Pull out every line in the data that has the string "most" in it.

_AVAILABLE DATA_.

• • • • •

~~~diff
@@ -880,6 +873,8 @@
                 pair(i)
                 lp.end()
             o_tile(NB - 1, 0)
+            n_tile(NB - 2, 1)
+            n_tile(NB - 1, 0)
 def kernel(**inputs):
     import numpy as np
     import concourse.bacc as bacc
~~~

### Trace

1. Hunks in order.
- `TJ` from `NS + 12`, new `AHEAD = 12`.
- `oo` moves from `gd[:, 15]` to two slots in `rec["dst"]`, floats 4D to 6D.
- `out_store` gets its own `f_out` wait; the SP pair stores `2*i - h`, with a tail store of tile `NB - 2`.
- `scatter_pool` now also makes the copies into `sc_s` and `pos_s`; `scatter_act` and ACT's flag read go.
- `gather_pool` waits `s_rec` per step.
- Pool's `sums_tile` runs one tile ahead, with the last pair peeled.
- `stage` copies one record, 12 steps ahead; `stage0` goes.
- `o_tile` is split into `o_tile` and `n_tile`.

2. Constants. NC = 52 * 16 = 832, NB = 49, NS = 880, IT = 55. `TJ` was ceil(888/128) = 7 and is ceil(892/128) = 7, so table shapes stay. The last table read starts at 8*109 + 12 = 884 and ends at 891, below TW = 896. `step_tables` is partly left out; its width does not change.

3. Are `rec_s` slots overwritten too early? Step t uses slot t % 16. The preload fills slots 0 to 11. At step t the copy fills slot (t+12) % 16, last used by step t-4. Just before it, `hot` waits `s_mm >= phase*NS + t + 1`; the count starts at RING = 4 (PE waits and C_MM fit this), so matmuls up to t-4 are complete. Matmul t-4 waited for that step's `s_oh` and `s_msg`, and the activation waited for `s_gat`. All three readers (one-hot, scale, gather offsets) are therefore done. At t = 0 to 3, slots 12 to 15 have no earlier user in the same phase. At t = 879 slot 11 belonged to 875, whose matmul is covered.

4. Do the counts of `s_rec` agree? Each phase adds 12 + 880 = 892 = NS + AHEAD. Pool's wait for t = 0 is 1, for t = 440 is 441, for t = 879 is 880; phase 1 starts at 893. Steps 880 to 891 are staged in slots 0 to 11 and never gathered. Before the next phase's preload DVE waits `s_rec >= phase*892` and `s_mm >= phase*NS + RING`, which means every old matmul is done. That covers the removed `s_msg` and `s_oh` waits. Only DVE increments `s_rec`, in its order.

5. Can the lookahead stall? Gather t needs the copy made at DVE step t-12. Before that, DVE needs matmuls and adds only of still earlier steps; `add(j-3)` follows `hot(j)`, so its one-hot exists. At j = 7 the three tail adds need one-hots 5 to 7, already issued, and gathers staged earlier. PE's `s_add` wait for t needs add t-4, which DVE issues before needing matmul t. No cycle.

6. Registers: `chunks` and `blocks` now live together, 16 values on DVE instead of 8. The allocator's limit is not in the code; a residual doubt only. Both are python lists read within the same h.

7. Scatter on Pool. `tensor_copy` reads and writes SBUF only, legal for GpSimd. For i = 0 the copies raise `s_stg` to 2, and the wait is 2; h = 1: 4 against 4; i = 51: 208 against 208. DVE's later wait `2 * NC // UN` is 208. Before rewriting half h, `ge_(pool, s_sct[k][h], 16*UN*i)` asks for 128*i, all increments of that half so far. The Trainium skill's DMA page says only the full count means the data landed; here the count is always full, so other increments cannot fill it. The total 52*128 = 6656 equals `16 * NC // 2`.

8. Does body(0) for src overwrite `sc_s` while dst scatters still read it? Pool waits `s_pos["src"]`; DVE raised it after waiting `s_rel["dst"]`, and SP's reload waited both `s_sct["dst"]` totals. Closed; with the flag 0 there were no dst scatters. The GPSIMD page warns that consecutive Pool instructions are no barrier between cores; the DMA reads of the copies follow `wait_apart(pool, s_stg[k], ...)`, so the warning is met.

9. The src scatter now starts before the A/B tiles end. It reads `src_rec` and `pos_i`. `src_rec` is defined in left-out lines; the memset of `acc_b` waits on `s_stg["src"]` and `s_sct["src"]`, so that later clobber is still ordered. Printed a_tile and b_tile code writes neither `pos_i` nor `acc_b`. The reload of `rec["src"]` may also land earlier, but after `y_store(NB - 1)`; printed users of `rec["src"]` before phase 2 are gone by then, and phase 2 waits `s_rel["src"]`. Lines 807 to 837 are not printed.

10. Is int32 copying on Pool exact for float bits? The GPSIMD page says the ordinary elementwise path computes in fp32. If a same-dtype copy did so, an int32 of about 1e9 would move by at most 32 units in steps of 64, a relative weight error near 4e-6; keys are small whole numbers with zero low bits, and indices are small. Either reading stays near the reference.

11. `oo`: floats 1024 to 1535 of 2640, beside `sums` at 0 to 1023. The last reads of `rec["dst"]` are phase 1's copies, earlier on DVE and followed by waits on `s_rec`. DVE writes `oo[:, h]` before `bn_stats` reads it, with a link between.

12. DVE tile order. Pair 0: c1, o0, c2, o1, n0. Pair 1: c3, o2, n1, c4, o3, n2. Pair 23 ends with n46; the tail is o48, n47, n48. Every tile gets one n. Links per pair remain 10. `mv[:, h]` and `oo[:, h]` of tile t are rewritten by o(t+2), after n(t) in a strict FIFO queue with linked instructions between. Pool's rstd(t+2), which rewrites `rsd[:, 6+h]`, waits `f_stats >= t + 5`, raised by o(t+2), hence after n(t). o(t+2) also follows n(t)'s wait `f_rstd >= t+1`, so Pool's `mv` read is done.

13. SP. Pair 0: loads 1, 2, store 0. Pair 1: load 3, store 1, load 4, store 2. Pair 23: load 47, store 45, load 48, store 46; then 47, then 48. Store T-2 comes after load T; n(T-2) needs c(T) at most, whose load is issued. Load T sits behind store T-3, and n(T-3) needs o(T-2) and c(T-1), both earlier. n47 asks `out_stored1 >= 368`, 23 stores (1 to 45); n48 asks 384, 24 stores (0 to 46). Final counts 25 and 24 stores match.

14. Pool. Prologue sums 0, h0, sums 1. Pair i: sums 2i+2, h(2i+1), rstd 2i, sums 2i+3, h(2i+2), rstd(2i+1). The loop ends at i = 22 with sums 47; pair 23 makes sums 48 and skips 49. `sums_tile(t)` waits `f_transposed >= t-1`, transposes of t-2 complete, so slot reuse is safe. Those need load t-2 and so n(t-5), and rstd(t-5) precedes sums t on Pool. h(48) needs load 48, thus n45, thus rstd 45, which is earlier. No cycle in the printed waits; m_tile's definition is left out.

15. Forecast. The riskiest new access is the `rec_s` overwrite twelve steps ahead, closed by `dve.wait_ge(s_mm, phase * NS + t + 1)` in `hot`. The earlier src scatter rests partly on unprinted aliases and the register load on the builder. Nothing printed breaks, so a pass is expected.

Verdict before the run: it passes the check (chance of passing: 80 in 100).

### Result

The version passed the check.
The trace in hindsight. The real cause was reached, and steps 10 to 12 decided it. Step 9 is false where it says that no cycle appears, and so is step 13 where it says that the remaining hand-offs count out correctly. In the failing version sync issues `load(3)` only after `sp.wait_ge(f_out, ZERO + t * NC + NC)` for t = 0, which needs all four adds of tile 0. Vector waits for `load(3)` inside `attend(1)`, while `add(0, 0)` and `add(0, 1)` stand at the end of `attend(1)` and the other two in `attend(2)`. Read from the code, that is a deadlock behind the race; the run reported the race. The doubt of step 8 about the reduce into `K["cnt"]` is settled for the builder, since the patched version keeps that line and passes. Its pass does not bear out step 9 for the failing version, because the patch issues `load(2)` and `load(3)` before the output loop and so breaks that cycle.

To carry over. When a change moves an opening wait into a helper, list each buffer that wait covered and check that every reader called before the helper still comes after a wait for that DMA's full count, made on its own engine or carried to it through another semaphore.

• • • • •

_RESULT FOR THIS EXERCISE_.
10. Is int32 copying on Pool exact for float bits? The GPSIMD page says the ordinary elementwise path computes in fp32. If a same-dtype copy did so, an int32 of about 1e9 would move by at most 32 units in steps of 64, a relative weight error near 4e-6; keys are small whole numbers with zero low bits, and indices are small. Either reading stays near the reference.
13. SP. Pair 0: loads 1, 2, store 0. Pair 1: load 3, store 1, load 4, store 2. Pair 23: load 47, store 45, load 48, store 46; then 47, then 48. Store T-2 comes after load T; n(T-2) needs c(T) at most, whose load is issued. Load T sits behind store T-3, and n(T-3) needs o(T-2) and c(T-1), both earlier. n47 asks `out_stored1 >= 368`, 23 stores (1 to 45); n48 asks 384, 24 stores (0 to 46). Final counts 25 and 24 stores match.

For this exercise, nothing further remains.